Popular Name: Act 218
500.476b Taxes to which authorized insurer subject.Sec. 476b.
Authorized insurers are subject to the tax as provided in section 476a if applicable or the former single business tax act, 1975 PA 228, or the Michigan business tax act, 2007 PA 36, MCL 208.1101 to 208.1601, whichever is greater.
History: Add. 1987, Act 261, Imd. Eff. Dec. 28, 1987
;--
Am. 2007, Act 187, Imd. Eff. Dec. 21, 2007
Popular Name: Act 218
500.476c Repealed. 1993, Act 200, Eff. Dec. 28, 1994.
Compiler's Notes: The repealed section pertained to payment of fee and legal status of accident fund.
Popular Name: Act 218
500.478 NAIC report of activities.
Sec. 478.
(1) On or before October 1 of each year, the NAIC shall file a report of its activities with the commissioner and the senate and house of representatives standing committees on insurance issues. The report shall include all of the following:
(a) A summary of the activities of the NAIC during the preceding year.
(b) A fiscal report, in accordance with generally accepted accounting principles and on a form approved by the commissioner, stating each category of personal, operating, and capital expenditures, and each category of revenue from all sources for the NAIC's preceding fiscal year, and anticipated expenses and revenues for the current and succeeding fiscal years.

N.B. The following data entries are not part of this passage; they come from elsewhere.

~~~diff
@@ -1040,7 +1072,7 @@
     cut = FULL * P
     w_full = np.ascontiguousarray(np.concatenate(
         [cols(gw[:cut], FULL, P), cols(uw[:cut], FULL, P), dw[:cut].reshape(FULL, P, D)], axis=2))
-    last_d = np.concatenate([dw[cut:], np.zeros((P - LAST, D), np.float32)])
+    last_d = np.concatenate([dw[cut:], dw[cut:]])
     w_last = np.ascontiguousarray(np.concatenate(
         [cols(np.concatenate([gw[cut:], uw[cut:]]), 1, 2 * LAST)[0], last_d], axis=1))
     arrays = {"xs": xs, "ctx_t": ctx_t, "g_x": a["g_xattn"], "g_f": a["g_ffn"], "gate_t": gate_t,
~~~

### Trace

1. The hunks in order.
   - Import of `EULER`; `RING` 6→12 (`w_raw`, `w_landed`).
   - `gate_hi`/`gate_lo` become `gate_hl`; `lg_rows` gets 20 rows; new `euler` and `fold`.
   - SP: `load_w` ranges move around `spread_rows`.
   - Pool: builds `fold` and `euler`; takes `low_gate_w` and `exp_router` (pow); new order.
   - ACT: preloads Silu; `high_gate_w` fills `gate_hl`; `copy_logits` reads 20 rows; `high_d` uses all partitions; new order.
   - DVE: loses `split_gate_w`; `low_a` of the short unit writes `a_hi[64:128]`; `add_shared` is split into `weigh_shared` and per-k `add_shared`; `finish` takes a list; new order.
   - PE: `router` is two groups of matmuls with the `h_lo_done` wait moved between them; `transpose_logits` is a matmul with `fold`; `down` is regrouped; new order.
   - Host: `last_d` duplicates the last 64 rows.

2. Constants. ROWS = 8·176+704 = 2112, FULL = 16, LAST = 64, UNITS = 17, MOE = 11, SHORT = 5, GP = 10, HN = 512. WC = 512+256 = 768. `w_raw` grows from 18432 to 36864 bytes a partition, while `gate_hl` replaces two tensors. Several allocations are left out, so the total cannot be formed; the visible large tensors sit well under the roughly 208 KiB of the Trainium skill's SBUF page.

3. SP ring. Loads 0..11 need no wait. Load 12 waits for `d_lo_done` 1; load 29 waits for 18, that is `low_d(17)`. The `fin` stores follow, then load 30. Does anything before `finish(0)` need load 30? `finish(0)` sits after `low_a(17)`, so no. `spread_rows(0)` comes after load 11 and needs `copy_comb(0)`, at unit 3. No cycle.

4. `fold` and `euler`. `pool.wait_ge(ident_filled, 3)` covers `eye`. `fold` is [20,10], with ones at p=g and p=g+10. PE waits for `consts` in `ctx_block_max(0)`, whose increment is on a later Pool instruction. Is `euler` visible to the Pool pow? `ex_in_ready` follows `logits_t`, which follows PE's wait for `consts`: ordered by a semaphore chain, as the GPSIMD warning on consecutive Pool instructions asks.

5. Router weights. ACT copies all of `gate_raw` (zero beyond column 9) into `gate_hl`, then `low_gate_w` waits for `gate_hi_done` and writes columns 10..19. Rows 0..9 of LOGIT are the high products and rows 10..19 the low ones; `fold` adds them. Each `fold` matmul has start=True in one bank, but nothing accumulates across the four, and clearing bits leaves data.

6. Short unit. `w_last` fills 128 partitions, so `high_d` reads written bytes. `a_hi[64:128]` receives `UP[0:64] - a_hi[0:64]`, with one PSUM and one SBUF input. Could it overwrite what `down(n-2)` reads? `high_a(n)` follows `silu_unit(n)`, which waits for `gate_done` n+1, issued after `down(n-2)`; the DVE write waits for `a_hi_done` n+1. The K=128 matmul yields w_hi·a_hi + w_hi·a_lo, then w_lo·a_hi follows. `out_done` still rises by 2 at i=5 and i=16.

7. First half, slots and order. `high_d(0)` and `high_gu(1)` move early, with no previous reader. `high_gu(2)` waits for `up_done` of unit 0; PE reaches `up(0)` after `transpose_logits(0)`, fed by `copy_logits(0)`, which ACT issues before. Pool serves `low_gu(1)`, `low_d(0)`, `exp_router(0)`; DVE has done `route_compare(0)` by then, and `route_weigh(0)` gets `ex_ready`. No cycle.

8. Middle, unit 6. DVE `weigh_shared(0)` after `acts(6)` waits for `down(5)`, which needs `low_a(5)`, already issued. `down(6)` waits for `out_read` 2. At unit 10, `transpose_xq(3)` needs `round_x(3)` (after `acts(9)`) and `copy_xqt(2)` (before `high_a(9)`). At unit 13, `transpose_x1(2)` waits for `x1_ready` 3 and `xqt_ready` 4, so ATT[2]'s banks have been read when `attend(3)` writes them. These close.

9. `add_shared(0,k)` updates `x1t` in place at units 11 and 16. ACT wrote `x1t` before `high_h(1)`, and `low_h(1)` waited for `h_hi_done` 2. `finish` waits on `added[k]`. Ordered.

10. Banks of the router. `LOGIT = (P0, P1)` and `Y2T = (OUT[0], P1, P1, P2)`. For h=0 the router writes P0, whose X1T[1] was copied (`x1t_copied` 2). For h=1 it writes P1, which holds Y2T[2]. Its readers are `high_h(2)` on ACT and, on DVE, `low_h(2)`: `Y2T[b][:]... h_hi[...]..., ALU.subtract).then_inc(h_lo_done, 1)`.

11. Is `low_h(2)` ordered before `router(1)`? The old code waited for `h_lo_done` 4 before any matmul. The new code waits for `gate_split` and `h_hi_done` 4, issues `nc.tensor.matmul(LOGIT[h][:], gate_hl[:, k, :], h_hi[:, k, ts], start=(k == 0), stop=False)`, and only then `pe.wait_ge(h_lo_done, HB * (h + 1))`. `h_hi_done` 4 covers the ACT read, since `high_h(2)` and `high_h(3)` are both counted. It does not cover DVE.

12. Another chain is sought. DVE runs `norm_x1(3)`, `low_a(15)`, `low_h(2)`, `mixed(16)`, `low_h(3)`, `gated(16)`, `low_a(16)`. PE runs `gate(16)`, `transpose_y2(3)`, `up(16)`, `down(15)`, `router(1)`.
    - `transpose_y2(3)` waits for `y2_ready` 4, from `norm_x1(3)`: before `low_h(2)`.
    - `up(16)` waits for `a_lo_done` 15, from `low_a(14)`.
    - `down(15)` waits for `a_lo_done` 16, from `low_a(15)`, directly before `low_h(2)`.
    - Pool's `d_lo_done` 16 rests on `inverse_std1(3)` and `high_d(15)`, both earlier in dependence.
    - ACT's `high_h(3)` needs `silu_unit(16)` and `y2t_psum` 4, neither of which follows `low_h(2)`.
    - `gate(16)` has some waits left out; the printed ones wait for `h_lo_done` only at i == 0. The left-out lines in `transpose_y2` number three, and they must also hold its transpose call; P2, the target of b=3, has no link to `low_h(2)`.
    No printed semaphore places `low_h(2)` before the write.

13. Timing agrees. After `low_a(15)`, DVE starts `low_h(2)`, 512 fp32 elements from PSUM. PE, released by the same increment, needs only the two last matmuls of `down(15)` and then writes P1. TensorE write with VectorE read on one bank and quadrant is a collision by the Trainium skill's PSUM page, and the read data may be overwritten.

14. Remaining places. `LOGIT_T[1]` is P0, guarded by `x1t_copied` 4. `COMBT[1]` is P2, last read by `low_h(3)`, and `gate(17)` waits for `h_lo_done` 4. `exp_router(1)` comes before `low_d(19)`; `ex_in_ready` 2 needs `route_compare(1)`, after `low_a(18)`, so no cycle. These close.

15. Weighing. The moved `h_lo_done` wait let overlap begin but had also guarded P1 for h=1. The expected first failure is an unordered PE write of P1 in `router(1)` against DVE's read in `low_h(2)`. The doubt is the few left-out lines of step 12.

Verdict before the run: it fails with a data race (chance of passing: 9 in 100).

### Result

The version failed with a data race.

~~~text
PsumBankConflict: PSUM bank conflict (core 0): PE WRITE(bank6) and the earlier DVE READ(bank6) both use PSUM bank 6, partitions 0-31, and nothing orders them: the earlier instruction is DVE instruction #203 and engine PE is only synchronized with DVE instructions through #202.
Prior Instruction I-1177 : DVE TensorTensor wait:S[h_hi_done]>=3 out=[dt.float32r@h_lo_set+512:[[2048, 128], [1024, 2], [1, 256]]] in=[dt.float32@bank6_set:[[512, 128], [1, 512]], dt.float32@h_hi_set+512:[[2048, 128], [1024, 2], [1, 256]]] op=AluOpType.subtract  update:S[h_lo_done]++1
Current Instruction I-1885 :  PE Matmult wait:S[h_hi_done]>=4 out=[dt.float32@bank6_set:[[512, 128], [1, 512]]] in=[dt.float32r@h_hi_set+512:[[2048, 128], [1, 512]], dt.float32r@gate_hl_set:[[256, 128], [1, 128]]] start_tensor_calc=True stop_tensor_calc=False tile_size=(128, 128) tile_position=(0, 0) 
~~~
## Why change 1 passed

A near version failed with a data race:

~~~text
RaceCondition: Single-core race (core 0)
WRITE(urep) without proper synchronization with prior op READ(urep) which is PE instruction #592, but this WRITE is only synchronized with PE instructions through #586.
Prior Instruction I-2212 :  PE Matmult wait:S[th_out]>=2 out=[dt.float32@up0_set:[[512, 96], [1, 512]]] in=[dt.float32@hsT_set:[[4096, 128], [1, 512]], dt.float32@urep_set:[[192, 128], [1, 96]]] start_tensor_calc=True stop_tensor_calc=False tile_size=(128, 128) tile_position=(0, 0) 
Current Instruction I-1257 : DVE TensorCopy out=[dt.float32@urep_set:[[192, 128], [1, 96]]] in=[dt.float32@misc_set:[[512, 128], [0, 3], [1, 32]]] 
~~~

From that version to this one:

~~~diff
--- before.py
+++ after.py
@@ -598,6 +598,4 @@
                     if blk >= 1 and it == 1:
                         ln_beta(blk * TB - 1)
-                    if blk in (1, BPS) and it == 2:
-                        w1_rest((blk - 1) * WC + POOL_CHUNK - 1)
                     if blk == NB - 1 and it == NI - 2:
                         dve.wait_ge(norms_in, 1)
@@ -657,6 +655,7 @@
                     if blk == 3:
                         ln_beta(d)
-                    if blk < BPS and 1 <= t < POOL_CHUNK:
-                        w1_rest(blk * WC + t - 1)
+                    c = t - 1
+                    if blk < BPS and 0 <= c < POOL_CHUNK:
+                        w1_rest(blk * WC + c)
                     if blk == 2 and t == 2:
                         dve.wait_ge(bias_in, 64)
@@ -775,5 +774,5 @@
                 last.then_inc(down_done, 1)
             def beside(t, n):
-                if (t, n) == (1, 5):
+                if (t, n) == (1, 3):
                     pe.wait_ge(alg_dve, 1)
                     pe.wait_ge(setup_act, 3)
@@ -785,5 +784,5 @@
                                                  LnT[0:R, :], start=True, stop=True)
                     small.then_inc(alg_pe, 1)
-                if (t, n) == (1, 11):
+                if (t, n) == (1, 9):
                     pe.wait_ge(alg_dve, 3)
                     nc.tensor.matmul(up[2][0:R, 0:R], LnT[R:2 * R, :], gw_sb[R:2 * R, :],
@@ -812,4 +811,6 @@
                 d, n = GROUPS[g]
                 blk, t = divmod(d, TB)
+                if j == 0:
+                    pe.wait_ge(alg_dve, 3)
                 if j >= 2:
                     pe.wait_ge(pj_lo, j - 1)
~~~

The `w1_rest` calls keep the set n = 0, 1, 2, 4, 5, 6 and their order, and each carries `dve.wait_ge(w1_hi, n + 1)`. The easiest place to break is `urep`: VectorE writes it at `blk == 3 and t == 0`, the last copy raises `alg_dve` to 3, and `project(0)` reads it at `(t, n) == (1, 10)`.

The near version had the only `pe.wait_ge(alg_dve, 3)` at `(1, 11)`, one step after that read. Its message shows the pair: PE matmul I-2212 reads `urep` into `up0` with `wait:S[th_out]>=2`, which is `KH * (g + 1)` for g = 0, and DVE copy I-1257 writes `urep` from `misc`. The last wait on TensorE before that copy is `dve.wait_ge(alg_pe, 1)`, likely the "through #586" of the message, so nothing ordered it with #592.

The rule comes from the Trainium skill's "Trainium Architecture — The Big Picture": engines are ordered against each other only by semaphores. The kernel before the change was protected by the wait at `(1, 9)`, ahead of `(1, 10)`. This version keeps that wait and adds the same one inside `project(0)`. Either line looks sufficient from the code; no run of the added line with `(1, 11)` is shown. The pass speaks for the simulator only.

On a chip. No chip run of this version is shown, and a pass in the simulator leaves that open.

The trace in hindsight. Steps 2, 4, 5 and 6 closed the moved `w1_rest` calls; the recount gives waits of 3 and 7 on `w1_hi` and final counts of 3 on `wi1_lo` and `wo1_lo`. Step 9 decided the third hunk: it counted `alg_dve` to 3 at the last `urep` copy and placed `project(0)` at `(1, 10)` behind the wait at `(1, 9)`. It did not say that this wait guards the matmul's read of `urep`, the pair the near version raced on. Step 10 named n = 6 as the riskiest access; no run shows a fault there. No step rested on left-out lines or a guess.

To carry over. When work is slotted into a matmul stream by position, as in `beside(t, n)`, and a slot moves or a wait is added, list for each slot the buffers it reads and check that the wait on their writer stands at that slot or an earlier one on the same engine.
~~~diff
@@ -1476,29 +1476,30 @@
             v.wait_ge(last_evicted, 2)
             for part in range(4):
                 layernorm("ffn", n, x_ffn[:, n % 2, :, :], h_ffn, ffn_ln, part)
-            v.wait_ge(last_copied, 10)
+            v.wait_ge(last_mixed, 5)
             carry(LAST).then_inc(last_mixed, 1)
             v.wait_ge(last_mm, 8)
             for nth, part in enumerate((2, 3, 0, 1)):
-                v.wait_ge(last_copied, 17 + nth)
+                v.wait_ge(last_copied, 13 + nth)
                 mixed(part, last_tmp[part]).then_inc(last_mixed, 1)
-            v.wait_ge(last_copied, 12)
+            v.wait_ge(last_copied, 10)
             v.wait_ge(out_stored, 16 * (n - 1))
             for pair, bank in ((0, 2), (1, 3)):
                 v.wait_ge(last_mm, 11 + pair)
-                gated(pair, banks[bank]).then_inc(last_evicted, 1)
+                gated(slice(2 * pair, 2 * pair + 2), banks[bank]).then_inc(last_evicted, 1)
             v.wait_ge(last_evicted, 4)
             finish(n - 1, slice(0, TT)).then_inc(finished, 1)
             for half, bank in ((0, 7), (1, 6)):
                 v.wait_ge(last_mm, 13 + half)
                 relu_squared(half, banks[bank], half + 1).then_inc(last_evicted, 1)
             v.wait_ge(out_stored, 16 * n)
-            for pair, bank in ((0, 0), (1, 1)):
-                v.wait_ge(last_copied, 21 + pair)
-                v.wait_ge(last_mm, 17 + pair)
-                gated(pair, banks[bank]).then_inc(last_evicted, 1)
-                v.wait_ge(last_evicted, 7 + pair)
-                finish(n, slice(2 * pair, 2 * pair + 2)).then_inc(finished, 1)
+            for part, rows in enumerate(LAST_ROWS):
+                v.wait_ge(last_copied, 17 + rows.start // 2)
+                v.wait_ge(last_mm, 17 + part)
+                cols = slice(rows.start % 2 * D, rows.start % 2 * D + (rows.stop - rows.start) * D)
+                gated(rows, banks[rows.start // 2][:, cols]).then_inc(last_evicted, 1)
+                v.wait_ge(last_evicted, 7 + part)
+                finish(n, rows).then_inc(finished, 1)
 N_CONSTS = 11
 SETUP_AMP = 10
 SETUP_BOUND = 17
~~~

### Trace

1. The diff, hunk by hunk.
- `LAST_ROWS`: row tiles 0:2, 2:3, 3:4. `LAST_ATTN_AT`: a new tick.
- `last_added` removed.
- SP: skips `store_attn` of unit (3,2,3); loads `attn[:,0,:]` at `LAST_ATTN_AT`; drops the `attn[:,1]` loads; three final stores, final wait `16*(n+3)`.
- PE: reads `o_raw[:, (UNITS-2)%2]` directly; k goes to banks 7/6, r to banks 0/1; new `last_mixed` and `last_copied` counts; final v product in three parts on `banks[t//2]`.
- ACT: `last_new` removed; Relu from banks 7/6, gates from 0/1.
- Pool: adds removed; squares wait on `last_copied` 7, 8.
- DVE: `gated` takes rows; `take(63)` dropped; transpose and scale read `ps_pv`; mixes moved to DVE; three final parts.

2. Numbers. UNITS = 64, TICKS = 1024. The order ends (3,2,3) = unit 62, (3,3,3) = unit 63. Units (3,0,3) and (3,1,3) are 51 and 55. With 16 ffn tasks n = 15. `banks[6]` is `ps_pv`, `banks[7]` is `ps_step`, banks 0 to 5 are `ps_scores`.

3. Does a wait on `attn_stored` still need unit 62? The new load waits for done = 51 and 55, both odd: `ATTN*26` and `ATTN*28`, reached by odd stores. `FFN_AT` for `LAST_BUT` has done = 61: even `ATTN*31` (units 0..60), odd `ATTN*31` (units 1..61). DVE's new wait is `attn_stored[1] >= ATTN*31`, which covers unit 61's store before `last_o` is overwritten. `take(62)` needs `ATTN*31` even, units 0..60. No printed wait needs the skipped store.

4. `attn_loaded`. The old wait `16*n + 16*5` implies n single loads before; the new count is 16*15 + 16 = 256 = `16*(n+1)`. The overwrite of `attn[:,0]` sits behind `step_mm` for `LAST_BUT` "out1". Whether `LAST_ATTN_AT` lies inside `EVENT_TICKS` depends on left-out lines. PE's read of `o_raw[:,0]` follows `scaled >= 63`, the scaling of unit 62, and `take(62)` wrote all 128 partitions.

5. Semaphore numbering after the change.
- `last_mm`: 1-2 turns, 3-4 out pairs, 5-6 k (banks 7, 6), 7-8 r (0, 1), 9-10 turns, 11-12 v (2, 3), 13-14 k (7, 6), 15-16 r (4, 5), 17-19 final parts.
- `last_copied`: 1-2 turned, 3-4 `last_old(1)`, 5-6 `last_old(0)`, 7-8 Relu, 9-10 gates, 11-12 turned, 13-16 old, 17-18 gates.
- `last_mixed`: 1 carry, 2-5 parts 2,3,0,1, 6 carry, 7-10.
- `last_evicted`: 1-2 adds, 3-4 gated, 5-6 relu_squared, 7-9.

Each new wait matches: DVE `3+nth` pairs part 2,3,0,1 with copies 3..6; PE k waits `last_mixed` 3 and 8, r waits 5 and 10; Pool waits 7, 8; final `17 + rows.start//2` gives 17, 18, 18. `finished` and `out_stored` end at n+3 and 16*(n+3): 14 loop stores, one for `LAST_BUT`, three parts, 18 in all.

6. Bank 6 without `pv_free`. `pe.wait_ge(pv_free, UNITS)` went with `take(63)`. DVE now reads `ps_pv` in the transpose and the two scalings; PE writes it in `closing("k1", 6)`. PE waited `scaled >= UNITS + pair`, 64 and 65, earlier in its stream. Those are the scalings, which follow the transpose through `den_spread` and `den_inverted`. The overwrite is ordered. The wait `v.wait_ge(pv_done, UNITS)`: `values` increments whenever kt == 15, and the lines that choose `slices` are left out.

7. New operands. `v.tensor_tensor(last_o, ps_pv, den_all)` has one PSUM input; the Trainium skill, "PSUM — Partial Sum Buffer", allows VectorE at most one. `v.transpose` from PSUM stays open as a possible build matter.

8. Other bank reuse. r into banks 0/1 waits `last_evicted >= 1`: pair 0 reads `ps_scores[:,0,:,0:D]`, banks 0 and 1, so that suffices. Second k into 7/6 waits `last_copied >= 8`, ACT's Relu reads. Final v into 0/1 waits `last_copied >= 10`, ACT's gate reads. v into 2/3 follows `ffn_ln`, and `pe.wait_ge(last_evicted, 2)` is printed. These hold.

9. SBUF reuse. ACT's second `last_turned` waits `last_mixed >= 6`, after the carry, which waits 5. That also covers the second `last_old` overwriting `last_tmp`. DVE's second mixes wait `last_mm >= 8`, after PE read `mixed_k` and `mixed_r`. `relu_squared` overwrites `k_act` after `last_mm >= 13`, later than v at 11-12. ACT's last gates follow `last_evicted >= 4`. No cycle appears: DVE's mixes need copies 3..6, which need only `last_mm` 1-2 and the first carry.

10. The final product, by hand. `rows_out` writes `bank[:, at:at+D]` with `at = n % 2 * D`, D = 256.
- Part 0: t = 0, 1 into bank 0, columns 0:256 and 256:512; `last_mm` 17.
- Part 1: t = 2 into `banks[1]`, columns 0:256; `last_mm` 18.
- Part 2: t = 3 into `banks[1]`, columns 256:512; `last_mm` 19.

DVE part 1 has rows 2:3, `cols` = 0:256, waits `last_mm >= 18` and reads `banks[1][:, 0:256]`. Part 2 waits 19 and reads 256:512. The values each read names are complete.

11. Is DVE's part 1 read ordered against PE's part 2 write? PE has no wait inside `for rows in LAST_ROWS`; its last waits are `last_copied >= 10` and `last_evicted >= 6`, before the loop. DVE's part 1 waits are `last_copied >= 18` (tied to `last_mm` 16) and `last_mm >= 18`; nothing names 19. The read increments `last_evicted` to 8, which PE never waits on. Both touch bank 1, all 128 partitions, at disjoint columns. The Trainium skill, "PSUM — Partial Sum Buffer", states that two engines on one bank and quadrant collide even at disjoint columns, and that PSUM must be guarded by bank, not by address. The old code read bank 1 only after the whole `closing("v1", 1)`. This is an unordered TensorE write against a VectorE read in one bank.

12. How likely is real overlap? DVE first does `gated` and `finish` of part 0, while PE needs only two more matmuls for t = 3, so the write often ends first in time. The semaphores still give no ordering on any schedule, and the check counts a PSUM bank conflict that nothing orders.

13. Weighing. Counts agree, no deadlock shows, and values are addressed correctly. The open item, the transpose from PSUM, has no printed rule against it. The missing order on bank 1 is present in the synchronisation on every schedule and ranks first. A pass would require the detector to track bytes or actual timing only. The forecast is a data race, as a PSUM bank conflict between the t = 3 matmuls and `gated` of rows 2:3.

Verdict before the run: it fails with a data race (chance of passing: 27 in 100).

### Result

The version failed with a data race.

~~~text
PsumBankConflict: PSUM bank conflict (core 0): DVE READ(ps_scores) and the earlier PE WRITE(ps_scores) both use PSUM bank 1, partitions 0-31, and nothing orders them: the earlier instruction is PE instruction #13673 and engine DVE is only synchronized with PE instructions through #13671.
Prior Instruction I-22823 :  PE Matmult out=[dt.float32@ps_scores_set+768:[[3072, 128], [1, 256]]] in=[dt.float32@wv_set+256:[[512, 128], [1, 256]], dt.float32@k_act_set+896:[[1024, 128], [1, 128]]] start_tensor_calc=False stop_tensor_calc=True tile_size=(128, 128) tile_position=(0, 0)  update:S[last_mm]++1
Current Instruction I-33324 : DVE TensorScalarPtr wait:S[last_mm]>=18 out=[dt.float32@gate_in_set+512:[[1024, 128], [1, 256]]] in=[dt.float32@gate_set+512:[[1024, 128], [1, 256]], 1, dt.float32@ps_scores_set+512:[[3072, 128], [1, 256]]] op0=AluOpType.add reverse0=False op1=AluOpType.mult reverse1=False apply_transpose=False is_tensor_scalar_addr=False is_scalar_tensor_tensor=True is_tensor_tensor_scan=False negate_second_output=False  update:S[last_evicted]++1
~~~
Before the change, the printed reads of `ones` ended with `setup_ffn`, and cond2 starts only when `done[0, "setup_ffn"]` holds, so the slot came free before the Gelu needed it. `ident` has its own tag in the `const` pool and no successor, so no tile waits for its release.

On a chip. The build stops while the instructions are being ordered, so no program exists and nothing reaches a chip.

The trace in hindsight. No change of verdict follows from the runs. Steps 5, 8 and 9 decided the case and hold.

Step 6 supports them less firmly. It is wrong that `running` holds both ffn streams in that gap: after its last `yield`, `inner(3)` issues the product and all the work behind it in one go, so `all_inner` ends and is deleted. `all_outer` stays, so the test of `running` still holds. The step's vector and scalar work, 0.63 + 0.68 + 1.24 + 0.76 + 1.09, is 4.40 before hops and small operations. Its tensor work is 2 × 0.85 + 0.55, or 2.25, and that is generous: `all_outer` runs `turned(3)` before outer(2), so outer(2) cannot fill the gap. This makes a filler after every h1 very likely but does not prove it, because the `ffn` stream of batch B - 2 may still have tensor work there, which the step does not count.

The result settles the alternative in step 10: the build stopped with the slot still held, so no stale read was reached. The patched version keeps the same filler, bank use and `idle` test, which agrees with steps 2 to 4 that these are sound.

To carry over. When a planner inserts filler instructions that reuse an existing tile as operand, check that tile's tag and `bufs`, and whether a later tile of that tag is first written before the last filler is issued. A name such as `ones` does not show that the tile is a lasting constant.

The fiscal report shall include for each fiscal year statements of expenditures by major program; an audit opinion of the association's fiscal report; the salaries and other compensation for the association's officers; the salaries and other compensation of the professional and managerial employees receiving the highest 5 salaries; the salary range and other compensation of all other professional and managerial employees; and other information as may be requested on or before August 1 of each year by the commissioner or the senate and house of representatives standing committees on insurance issues.
(c) A list of each proposed or required NAIC standard, identified by name and version, to be enacted, adopted, or followed in order for a state to receive or continue its status as an NAIC accredited state, including a detailed explanation of how each NAIC standard benefits the public interest and why alternative means, less restrictive of state sovereignty and innovation, would not accomplish an equal or greater benefit to the public interest.
(d) A list of each NAIC standard adopted or proposed to be adopted during the preceding calendar year, identified by name and version, that is not required or proposed to be required for a state to receive or continue its status as an NAIC accredited state.
(e) A description of the policies and procedures in effect with the NAIC that are designed to ensure that a state's accreditation status is determined solely based on the merits of a state's regulatory effectiveness, a statement on whether the NAIC has complied with those policies and procedures, and a detailed explanation of any noncompliance with those policies and procedures.
(f) A description of the policies and procedures designed to ensure that the NAIC conducts its deliberations and makes its decisions in meetings that are open to the public and in a manner that provides fair notice and a fair opportunity for all affected persons to be heard; a statement on whether the NAIC has complied with those policies and procedures; and a detailed explanation of any noncompliance with those policies and procedures.
(2) On or before March 15 of each year, the senate and house of representatives standing committees on insurance issues shall review the NAIC report filed under subsection (1). The committees may provide an opportunity for consumers, the commissioner and other state regulators, insurers, and any other interested person to be heard on matters relating to the NAIC and any other matter relative to the efficient and effective regulation of insurers. The committees may explore the feasibility of conducting legislative oversight hearings together with the legislative committees of other states that have jurisdiction over insurance matters. The committees may transmit the record of their oversight review to the national conference of insurance legislators, the NAIC, and the commissioner on or before July 1 of each year.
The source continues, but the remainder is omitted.